No Brasil, as pessoas com deficiência ainda precisam ocupar mais espaços sociais, inclusive no ambiente de trabalho
Flávia Albaine – Defensora Pública e especialista no Direito das Pessoas com Deficiência
O direito das pessoas com deficiência ao trabalho encontra respaldo jurídico no artigo 27 da Convenção Internacional das Pessoas com Deficiência (incorporada pelo Brasil com status constitucional), nos artigos 34 e 35 do Estatuto da Pessoa com Deficiência, dentre outras legislações. Entretanto, apesar dos direitos garantidos, esse grupo de pessoas ainda encontra enormes dificuldades para o exercício do direito fundamental ao trabalho.
O primeiro grande obstáculo enfrentado pelas pessoas com deficiência dentro dessa seara é o acesso à vaga de emprego, eis que ainda prevalece na nossa sociedade a crença em estereótipos equivocados de que são pessoas doentes, fracas e que não possuem condições de ofertar uma mão de obra qualificada, o que faz com que muitas não sejam contratadas.

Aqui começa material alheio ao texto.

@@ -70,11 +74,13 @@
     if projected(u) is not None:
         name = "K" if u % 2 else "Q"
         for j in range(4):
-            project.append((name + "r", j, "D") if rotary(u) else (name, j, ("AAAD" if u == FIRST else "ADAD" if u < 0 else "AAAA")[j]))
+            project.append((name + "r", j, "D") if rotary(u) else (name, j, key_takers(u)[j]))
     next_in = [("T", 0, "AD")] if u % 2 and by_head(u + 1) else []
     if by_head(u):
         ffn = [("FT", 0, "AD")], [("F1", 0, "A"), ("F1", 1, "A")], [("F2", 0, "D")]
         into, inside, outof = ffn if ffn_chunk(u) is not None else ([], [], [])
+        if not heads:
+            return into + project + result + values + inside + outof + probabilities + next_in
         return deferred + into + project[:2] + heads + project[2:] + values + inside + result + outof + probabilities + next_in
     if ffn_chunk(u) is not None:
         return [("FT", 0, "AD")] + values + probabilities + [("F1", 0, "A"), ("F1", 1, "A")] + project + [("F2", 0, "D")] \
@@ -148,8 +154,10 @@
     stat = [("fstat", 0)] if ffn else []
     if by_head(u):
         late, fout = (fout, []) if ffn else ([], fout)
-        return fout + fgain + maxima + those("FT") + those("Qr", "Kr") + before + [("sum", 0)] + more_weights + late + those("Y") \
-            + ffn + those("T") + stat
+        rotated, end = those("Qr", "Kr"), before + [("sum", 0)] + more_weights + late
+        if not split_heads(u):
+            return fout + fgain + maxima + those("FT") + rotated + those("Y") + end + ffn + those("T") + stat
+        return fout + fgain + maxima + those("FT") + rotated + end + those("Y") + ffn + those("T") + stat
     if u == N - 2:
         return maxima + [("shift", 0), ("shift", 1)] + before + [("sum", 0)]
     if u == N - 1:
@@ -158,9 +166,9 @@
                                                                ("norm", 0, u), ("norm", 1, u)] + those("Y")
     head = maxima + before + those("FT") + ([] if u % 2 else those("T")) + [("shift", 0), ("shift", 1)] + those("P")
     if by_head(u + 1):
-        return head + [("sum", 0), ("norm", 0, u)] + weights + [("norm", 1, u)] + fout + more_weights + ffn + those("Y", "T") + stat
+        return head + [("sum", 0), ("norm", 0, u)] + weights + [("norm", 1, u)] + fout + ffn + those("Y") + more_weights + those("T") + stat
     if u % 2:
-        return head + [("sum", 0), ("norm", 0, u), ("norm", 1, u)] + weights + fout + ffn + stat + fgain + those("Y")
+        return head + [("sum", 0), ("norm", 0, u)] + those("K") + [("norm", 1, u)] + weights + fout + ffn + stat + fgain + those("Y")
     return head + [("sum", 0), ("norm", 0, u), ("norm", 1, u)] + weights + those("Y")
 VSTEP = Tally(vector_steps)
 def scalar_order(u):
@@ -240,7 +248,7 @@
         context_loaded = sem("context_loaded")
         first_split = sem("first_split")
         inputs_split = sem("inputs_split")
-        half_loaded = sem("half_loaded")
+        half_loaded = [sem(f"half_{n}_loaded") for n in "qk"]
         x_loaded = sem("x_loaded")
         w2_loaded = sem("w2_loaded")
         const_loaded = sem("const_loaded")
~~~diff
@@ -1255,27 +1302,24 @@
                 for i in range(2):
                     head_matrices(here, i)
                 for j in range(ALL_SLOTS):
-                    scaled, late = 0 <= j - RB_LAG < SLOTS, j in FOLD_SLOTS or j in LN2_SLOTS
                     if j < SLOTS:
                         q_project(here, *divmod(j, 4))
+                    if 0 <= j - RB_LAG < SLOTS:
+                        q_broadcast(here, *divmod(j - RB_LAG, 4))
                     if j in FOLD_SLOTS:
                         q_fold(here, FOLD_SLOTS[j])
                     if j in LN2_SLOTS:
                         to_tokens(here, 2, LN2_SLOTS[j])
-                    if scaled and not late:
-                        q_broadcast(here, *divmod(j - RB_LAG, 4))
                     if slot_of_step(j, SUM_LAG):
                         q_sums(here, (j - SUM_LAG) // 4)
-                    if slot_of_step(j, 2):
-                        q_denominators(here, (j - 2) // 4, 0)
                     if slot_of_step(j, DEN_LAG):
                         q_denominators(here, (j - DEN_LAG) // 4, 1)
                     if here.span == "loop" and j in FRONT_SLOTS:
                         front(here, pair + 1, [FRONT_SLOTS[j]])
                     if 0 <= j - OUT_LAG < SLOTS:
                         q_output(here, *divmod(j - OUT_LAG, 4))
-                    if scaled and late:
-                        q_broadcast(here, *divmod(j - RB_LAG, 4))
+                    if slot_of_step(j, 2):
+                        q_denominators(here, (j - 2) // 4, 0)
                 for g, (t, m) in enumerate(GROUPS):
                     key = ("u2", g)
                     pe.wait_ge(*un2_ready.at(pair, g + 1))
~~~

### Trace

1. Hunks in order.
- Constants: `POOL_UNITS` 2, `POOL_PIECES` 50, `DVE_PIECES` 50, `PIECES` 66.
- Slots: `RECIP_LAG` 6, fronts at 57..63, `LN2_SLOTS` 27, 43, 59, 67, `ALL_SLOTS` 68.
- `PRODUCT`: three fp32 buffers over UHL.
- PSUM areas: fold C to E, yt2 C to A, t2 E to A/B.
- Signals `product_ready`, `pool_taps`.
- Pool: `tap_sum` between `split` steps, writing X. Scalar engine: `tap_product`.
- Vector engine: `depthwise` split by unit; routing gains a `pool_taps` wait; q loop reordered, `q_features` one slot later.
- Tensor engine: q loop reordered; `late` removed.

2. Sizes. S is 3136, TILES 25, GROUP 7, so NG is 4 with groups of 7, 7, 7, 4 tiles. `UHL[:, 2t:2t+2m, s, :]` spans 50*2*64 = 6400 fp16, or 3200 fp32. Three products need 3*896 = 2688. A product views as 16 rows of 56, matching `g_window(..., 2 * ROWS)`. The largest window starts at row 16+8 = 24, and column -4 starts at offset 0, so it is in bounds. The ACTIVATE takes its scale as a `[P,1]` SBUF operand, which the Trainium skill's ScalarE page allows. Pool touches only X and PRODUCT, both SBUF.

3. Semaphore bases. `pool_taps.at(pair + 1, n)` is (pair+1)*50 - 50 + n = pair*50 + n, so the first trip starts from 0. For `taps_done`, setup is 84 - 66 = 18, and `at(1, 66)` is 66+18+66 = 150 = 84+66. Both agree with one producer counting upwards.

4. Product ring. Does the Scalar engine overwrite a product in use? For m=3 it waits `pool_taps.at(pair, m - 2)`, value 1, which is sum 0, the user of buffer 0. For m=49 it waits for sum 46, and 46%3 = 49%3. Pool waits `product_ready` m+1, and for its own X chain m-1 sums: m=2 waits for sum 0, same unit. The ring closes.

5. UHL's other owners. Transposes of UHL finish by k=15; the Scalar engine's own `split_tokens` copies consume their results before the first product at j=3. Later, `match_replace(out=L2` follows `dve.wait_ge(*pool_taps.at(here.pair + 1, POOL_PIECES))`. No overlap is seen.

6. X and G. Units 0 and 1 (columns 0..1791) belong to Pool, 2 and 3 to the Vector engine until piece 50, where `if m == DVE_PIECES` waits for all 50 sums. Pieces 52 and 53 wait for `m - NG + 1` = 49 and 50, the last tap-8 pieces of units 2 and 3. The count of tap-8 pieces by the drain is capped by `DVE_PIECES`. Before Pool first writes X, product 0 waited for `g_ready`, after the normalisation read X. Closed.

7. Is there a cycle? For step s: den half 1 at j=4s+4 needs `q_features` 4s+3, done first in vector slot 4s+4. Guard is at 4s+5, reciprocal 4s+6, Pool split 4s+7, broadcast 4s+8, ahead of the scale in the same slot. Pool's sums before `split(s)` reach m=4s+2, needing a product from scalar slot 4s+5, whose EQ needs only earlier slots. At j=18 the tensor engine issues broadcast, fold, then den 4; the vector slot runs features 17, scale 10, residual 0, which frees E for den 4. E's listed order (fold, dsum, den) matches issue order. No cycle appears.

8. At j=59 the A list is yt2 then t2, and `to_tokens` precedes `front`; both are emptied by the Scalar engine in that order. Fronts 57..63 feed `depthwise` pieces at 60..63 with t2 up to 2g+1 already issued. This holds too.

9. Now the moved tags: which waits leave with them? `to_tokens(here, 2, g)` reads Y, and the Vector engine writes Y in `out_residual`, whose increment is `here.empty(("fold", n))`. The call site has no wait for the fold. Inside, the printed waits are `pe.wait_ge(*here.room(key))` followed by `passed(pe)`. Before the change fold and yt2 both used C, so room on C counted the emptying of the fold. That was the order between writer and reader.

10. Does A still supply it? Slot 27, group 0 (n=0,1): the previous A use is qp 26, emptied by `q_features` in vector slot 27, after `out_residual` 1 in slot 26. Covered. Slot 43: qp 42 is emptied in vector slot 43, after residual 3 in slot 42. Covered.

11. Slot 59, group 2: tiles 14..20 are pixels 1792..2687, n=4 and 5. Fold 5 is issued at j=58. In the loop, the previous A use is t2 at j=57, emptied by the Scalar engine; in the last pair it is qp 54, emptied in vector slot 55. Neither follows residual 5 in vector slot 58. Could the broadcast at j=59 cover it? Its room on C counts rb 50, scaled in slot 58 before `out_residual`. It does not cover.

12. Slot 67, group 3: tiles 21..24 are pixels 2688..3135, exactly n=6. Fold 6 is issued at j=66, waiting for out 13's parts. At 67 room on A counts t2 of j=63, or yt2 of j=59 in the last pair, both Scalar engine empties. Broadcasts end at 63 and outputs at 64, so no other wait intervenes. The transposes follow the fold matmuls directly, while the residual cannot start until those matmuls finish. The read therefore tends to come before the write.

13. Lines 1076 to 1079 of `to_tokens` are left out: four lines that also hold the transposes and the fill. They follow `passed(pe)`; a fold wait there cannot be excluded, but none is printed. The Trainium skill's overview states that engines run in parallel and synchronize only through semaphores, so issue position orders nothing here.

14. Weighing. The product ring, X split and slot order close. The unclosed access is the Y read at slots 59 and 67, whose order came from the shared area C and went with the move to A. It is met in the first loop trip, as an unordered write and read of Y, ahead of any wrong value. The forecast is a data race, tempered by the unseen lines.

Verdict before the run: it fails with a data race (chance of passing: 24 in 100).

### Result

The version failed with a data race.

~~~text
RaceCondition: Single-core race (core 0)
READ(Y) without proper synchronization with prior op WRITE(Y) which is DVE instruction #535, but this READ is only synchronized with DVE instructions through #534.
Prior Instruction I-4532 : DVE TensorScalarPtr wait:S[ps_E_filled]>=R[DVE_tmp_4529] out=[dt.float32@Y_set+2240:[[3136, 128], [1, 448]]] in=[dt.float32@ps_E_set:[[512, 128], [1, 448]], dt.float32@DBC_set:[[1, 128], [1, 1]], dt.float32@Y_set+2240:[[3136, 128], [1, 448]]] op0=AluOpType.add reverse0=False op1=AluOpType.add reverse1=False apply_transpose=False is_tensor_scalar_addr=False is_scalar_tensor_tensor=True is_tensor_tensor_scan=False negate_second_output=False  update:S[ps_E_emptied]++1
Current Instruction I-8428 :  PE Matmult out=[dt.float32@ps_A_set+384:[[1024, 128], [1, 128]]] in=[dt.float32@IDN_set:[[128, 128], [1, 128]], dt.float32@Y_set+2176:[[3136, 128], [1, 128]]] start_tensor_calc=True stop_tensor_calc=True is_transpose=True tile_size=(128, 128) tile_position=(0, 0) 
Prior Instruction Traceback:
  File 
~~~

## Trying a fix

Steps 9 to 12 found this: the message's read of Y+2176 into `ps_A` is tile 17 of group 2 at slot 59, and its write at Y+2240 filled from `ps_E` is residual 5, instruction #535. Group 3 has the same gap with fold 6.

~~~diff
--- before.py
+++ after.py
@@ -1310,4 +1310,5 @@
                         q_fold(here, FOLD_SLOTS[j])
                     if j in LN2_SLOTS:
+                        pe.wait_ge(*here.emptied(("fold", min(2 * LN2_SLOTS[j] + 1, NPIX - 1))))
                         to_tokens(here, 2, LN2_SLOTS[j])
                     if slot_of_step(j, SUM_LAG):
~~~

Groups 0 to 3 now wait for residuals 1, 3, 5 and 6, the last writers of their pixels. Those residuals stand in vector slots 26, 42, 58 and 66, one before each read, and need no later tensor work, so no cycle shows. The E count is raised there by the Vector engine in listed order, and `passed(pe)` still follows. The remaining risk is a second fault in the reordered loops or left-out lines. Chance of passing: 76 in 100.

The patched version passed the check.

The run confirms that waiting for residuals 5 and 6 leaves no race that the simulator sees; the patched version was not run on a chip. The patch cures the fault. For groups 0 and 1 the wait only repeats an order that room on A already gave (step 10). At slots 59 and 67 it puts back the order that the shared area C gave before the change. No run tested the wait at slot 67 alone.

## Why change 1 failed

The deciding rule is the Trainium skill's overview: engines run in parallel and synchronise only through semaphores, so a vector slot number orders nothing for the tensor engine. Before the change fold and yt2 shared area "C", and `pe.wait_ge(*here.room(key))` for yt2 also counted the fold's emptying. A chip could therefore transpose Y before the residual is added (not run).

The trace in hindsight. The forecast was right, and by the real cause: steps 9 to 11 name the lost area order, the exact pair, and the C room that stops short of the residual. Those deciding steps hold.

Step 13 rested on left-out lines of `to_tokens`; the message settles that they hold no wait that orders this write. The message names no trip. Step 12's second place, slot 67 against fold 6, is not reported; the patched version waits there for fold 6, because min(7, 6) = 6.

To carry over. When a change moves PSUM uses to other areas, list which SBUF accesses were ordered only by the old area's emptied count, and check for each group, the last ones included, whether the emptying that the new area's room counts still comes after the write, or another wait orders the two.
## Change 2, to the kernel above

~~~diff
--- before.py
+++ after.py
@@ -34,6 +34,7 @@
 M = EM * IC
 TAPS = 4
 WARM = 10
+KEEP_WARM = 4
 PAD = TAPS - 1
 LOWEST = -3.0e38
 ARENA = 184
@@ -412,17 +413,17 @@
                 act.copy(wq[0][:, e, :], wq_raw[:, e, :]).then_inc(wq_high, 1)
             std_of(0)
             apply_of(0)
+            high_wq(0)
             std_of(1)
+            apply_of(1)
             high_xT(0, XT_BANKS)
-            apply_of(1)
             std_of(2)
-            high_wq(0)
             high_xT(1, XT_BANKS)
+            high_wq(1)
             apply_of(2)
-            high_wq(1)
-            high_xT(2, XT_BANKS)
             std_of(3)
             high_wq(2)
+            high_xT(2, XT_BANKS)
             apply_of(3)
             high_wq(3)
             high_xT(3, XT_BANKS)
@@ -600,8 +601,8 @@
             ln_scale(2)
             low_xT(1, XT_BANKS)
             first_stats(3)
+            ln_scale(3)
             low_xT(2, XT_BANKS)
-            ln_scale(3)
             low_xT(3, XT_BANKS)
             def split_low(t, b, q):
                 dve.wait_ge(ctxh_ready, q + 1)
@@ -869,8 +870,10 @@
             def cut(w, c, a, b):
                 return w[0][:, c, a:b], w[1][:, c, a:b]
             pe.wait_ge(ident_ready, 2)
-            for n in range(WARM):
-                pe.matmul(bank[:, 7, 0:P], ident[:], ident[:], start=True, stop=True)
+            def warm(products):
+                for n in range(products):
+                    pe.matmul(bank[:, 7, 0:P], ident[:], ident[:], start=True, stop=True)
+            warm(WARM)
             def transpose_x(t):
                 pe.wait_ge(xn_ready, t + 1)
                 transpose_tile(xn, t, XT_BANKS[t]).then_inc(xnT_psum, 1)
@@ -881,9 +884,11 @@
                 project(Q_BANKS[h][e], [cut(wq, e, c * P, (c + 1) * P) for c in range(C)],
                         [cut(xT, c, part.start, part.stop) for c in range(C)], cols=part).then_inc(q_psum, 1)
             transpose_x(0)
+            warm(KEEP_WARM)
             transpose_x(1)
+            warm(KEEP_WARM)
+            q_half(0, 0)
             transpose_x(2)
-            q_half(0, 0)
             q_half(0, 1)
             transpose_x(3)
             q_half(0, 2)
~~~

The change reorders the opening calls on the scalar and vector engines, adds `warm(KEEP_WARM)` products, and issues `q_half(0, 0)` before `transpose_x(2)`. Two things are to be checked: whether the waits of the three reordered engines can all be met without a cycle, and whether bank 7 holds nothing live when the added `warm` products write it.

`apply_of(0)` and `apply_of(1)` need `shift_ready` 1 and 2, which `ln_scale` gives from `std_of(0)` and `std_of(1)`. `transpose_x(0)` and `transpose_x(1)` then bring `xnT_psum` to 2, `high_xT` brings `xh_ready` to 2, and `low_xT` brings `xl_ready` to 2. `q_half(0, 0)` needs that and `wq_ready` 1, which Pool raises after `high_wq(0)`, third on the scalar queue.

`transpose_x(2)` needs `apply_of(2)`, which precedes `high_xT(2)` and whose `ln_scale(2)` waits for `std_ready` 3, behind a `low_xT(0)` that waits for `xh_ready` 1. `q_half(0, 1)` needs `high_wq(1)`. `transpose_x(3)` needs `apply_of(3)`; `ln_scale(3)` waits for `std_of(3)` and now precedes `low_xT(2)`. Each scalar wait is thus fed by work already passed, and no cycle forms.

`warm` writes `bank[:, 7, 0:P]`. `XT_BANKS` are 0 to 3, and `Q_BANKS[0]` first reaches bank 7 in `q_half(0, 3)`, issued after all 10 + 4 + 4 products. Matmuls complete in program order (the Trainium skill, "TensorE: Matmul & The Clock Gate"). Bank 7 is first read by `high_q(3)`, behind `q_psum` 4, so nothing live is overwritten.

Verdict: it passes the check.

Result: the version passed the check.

Para contornar esse primeiro grande obstáculo, no Brasil há políticas afirmativas de cotas para a contratação de pessoas com deficiência tanto no setor público como no setor privado, e que objetivam reverter esse histórico de marginalização social. Nesse sentido é o artigo 37, VIII, Constituição Federal de 1988, Lei 8.213 de 1991, e outras.
Mas apesar da legislação existente prevendo as cotas, há projetos de lei brasileiros em tramitação e que significam ameaças para os direitos conquistados. Exemplo de tal situação é o projeto de lei 6159/19 que causa um esvaziamento da lei de cotas na medida em que traz previsões como o fato de a cota de aprendiz ser computada também para a cota de pessoa com deficiência, diminuindo mais uma vaga no mercado. Ademais, ficam excluídas das cotas as seguintes situações: atividades cuja jornada não exceda a 26 horas semanais (que são exatamente as jornadas ideais para as pessoas com deficiência), atividades ou operações perigosas, e atividades que restrinjam ou impossibilitem o cumprimento da obrigação (expressão vaga e que dá ensejo ao empregador incluir a atividade que quiser para não observar o sistema de cotas). E mais: as empresas de prestação de serviços terceirizados e temporários que prestam serviços aos órgãos públicos estariam desobrigadas de cumprir as cotas.
Uma vez superada a fase da contratação, e já estando a pessoa com deficiência contratada, os desafios continuam na medida em que muitas empresas realizam apenas a integração dessas pessoas e não a verdadeira inclusão no ambiente laboral. Na integração a empresa exige que a pessoa com deficiência se adapte ao ambiente. Já na inclusão a empresa está preocupada com a eliminação das barreiras (que podem ser de diversas espécies) de forma a proporcionar o exercício do trabalho com o maior grau de autonomia possível e em condições de igualdade com os demais trabalhadores. Nesse último caso a empresa investe em acessibilidade e tecnologia assistiva para pessoas com deficiência, além de adotar uma política interna de combate ao capacitismo, motivação, aceitação e qualificação.
No Brasil, as pessoas com deficiência ainda precisam ocupar mais espaços sociais, inclusive no ambiente de trabalho. Para tal, deve haver investimento em políticas de empoderamento dessas pessoas e de incentivo à contratação e efetiva inclusão de tal mão de obra.